## What you will do
Find the lines below in which the string "enumerate" occurs. Copy each one.

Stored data

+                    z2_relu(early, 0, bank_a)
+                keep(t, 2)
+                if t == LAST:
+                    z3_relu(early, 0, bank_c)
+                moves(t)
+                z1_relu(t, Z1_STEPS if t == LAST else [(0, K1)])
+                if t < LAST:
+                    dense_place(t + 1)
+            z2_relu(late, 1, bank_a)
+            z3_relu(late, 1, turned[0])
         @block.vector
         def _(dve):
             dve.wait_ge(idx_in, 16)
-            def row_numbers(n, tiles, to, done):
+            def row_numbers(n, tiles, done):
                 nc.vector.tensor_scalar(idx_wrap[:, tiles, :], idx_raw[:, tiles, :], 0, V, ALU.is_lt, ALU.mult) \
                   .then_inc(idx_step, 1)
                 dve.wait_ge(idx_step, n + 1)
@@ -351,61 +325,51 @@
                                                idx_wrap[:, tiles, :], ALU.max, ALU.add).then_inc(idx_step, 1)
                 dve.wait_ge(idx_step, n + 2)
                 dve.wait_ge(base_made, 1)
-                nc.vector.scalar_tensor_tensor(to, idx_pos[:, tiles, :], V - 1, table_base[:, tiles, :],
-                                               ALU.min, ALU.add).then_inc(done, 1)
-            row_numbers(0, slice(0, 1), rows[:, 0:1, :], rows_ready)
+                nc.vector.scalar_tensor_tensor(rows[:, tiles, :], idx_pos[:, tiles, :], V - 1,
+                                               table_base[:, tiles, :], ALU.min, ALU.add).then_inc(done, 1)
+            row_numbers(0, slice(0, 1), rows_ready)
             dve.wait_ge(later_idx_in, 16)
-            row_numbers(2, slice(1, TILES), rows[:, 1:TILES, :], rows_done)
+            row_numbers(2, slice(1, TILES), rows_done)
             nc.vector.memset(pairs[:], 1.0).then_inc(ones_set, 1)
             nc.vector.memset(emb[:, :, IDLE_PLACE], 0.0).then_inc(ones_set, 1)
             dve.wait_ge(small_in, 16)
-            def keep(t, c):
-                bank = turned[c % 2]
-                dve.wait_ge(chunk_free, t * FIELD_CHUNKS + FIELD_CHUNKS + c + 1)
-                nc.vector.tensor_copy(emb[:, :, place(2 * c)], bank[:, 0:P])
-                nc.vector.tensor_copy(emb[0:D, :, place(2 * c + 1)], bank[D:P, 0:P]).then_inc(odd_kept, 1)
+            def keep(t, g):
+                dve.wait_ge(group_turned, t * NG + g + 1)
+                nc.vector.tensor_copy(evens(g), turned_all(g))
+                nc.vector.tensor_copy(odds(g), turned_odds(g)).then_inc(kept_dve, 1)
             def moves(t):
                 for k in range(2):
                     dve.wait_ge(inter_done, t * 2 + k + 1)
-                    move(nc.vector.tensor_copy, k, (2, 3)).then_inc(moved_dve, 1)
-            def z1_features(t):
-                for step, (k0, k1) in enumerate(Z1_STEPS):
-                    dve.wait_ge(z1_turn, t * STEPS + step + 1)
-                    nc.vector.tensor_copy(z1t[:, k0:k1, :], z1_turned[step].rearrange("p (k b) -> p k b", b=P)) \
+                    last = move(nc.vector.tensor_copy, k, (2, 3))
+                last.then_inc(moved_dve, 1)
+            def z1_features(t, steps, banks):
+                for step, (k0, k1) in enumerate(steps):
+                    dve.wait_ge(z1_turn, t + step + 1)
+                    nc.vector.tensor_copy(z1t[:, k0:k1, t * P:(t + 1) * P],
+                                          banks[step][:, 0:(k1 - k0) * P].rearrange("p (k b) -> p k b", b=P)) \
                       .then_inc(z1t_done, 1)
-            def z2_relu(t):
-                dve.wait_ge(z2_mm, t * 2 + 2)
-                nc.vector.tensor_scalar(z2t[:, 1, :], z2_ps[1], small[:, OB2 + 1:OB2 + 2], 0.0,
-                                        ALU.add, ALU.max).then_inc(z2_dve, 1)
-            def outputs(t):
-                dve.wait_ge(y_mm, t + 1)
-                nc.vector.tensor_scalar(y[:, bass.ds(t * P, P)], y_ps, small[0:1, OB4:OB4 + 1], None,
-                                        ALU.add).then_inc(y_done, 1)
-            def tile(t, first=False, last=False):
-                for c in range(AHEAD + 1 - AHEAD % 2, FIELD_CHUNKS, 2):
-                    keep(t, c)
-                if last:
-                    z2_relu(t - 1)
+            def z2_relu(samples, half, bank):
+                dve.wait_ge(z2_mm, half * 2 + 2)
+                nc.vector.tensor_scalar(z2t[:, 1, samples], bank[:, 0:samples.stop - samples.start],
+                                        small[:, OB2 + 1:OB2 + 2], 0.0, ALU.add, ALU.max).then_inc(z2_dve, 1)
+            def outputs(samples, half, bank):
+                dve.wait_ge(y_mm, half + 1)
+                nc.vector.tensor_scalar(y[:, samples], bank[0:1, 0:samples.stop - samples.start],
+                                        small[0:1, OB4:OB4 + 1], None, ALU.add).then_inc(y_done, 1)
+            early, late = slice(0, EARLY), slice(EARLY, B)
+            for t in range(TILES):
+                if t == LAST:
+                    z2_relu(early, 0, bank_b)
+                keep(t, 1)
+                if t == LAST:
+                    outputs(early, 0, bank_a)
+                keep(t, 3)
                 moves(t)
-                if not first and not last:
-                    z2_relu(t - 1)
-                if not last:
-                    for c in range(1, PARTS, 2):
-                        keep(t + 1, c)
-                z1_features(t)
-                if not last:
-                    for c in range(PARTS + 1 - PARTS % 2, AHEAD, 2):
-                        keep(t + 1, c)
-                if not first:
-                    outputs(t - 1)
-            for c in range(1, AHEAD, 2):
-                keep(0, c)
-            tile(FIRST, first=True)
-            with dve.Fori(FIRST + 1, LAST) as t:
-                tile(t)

## Expected answer
-                for step, (k0, k1) in enumerate(Z1_STEPS):
+                for step, (k0, k1) in enumerate(steps):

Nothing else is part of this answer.